The Effects of Multi-modal Takeover Request on Distracted Drivers’ Takeover Performance and Perception
Abstract
Visual and cognitive distractions caused by non-driving related tasks (NDRT) engagement and over-trust were exposed and considered a serious driving safety hazard for the automated driving system (ADS). However, the typical HMI design of takeover request (TOR) in the market (displaying a symbol in the digital cluster with an auditory warning) can be easily unnoticed, especially in auditory conflicts scenarios, and should be optimized urgently.
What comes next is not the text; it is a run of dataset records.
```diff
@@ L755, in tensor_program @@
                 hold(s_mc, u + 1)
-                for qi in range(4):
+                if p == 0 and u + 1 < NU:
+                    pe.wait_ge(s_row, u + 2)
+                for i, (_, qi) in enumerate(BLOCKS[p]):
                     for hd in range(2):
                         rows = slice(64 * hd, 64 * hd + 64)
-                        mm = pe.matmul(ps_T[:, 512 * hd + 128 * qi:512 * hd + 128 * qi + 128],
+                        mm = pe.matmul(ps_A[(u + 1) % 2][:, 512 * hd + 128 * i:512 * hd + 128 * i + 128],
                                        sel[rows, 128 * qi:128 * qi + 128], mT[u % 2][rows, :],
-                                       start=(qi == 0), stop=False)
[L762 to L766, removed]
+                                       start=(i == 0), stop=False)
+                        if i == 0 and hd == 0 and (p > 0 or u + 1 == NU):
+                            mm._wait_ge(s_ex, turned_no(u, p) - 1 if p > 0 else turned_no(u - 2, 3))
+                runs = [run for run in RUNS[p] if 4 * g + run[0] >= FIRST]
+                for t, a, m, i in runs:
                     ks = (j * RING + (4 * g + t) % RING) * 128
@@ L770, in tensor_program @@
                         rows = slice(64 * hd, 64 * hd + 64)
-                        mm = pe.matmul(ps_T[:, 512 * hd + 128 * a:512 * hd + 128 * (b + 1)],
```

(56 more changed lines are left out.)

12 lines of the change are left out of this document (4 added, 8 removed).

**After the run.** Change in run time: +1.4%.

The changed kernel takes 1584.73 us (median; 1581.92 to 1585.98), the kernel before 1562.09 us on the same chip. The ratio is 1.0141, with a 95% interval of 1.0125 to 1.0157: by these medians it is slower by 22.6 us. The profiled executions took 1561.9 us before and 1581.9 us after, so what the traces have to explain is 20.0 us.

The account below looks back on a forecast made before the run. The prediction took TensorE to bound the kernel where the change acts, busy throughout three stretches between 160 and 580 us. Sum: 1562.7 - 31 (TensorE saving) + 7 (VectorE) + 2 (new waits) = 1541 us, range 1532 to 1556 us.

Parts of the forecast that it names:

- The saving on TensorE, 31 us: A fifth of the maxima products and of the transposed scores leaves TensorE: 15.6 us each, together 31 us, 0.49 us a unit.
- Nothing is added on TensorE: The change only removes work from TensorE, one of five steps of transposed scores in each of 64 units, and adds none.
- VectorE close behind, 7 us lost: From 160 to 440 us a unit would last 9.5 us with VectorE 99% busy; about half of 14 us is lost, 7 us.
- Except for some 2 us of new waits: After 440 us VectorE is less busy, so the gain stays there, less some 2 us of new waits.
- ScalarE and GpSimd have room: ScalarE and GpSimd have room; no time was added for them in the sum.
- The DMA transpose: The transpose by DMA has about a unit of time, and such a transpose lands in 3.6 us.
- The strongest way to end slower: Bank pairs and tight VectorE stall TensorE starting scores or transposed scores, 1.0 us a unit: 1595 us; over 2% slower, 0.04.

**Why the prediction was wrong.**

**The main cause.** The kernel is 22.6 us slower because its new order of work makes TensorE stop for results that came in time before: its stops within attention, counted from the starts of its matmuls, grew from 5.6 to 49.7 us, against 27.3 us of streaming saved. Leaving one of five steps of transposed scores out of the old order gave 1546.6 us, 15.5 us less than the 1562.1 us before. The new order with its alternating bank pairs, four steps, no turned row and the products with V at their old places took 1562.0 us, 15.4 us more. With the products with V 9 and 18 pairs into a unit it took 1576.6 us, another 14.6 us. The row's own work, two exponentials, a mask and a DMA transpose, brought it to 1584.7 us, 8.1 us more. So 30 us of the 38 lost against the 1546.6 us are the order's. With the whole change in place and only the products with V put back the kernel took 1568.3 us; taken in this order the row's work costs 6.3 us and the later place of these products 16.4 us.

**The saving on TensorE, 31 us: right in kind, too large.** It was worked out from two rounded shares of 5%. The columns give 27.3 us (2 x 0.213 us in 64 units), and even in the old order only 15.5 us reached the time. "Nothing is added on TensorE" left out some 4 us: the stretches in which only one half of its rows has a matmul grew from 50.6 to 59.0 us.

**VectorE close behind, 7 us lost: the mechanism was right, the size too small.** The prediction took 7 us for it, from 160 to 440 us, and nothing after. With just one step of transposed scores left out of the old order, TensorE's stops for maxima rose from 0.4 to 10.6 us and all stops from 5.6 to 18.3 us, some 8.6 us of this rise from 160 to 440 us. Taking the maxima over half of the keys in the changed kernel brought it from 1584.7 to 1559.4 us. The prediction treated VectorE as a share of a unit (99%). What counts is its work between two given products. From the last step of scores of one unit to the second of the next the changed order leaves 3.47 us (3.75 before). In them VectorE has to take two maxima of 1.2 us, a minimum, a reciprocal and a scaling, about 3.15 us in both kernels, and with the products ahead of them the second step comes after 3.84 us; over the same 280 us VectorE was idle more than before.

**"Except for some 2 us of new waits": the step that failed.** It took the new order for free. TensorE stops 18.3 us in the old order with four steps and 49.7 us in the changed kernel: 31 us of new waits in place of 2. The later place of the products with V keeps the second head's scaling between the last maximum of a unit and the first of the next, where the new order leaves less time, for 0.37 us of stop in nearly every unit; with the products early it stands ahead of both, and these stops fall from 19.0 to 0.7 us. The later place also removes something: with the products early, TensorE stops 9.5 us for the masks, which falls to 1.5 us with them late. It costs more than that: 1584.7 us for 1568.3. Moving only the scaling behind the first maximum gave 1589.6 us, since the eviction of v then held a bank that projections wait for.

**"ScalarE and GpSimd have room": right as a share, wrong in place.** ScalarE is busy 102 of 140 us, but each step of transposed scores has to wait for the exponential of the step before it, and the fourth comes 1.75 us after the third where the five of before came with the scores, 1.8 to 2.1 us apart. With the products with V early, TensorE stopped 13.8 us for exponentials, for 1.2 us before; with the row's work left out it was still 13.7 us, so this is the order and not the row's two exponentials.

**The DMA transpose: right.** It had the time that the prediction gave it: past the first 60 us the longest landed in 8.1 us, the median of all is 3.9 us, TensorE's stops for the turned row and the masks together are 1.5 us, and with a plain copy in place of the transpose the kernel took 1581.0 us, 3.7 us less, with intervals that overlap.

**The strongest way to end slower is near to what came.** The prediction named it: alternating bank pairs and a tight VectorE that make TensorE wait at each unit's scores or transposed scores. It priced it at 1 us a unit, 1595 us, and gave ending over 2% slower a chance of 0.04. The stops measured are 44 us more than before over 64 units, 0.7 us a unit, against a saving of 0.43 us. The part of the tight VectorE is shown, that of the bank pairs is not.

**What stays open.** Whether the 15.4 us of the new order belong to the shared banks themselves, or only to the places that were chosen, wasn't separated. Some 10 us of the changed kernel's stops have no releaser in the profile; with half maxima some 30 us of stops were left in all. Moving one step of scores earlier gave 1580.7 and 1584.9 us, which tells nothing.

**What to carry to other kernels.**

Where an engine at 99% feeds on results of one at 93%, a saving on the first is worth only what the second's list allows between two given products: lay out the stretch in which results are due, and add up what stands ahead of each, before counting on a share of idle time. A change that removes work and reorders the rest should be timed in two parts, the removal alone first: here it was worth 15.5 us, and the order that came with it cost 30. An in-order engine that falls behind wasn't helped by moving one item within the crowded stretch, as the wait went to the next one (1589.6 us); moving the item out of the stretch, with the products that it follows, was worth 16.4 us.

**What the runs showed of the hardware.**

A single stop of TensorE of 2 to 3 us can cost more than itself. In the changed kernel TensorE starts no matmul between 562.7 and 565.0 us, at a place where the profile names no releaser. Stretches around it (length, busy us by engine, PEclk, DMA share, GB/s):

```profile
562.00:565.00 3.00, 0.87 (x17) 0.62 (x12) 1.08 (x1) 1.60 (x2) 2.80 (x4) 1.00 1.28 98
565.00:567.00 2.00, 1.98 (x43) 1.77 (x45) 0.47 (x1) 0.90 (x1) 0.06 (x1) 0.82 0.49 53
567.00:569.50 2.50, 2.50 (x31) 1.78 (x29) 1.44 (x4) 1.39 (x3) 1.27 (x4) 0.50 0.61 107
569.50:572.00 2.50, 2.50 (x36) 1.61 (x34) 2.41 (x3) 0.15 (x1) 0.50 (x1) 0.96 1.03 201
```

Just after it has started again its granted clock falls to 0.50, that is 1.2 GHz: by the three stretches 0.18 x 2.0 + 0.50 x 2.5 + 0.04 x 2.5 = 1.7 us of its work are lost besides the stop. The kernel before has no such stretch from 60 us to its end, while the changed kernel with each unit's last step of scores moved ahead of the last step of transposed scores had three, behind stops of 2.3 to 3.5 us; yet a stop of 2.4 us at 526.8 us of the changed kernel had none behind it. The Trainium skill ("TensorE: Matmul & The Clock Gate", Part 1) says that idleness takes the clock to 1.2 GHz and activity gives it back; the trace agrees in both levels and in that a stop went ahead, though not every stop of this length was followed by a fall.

This study introduced four multi-modality combinations of TOR. It examined the differences in drivers’ reaction time, reaction quality, and subjective perception in situations where the drivers were experiencing visual and cognitive distractions. Eighteen drivers participated in the driving-simulator experiment. Results showed that the symbol and speech combination was difficult to notice, yet it was the easiest to understand. Vibration and speech combination could effectively alert the distracted drivers within the shortest time, but there was negative experience feedback from the drivers. Ambient light and speech combination could guide drivers but was inconvenient in time-critical situations. Vibration, light, and speech combination has shown a better performance and user experience in general. Our results provide multi-modal TOR design implications that improve takeover performances and user experiences.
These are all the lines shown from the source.